When we were growing up, our family GP, Dr King always told us that the only thing we should insert into our ears was our elbow. When you’re an impressionable six year old, this kind of instruction can only result in strained necks and elbows. It didn’t take long for my brother and sister and me to discover that it’s actually impossible to try to manouever your own elbow into your ear, which is how we ended up pinning poor Jack down on the floor as we tried to insert our elbows into his ear.
            When our mother came running into Jack’s bedroom to find out why he was screaming so lustily, she gave us all a good slap on the head and then went downstairs to the phone to call Dr King to yell at him.
            “Don’t you know by now how literal my children are?” she told him, reminding him of the time he’d told Michelle, after she came to him complaining of stomach cramps, that she shouldn’t swallow her chewing gum in case a rubber tree started growing out of her head, a concept so utterly fascinating to my sister that she went straight home and ate and swallowed an entire packet of Wrigley’s.
            “I’m just trying to stop them from using cotton buds to clean their ears, Mrs Hahn!” poor Dr King tried to explain.

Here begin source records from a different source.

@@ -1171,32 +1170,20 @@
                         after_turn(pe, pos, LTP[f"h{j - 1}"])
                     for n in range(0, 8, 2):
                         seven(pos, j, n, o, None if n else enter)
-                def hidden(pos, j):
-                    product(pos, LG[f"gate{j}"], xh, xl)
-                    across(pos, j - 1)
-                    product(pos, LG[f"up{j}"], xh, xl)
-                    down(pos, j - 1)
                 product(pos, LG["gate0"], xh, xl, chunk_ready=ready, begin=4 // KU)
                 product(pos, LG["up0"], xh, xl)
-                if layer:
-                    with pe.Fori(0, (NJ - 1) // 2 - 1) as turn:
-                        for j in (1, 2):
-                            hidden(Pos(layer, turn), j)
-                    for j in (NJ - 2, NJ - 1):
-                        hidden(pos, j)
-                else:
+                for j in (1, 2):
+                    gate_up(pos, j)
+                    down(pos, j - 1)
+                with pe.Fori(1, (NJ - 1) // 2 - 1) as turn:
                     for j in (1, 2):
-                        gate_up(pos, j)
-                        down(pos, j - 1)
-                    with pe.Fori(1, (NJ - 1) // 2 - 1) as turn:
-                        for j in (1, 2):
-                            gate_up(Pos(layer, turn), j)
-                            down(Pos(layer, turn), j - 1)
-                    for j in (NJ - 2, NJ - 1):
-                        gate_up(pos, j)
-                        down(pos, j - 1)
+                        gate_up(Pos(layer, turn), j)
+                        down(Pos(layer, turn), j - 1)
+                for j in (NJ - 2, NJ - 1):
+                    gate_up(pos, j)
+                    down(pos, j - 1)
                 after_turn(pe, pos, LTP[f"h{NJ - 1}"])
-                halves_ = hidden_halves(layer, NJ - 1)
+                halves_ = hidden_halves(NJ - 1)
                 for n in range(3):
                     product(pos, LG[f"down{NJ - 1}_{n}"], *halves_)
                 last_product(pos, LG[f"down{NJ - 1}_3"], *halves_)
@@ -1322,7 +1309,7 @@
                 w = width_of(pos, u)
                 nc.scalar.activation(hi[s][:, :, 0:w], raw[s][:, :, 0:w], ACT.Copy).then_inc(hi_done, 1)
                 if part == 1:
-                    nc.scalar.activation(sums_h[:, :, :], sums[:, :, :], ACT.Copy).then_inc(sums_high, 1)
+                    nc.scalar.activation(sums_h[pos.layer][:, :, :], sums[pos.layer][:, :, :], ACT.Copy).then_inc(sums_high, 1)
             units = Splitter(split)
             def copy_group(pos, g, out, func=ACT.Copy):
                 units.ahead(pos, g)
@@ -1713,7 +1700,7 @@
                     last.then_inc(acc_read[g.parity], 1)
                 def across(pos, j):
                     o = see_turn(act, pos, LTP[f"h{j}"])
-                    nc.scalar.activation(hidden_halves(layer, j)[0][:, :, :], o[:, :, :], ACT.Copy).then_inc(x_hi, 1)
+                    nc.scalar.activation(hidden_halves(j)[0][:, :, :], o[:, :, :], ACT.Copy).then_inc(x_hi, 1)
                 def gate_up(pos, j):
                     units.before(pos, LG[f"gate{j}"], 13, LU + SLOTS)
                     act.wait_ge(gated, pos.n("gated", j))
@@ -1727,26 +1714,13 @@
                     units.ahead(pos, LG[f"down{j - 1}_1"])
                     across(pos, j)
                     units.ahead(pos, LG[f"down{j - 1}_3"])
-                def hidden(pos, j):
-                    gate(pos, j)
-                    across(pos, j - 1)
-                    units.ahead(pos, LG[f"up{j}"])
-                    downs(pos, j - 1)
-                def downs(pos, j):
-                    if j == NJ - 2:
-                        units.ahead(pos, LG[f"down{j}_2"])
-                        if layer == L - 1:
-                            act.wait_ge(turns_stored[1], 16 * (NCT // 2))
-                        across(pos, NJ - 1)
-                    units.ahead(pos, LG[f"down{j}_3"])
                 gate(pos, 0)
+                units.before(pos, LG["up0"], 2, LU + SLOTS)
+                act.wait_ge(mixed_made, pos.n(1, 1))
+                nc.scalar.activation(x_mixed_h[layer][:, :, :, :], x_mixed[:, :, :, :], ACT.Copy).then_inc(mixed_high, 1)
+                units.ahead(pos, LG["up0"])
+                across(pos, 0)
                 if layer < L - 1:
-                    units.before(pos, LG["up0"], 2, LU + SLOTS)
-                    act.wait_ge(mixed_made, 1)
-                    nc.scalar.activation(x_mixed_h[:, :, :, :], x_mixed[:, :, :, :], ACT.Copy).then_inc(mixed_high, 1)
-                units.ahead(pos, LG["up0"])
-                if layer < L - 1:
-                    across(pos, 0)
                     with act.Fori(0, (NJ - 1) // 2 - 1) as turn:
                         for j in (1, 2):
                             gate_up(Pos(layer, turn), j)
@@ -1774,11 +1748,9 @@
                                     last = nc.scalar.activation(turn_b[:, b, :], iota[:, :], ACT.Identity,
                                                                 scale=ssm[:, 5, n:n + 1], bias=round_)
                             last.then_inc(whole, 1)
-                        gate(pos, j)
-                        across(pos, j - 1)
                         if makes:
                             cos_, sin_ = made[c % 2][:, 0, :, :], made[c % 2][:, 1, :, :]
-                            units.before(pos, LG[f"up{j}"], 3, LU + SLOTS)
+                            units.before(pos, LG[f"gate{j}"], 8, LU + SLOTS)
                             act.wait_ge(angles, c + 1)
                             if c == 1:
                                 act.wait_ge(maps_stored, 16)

            Mother told him firmly that we had no cotton buds in the house and that our Nanny was quite capable of scooping out the debris in our ears with her trusty little metal ear scoop. Dr King was so horrified that, years later, when we visited him in a retirement village, he said he’d seriously considered calling the police.
            “Imagine what would have happened if she’d accidentally punctured your ear-drums!” he said, his voice shaking.
            All this came back to me recently when my flatmate Saffy came home with her head on one side, occasionally shaking it vigorously like a lop-sided dog.
            Amanda looked at me and then back at Saffy.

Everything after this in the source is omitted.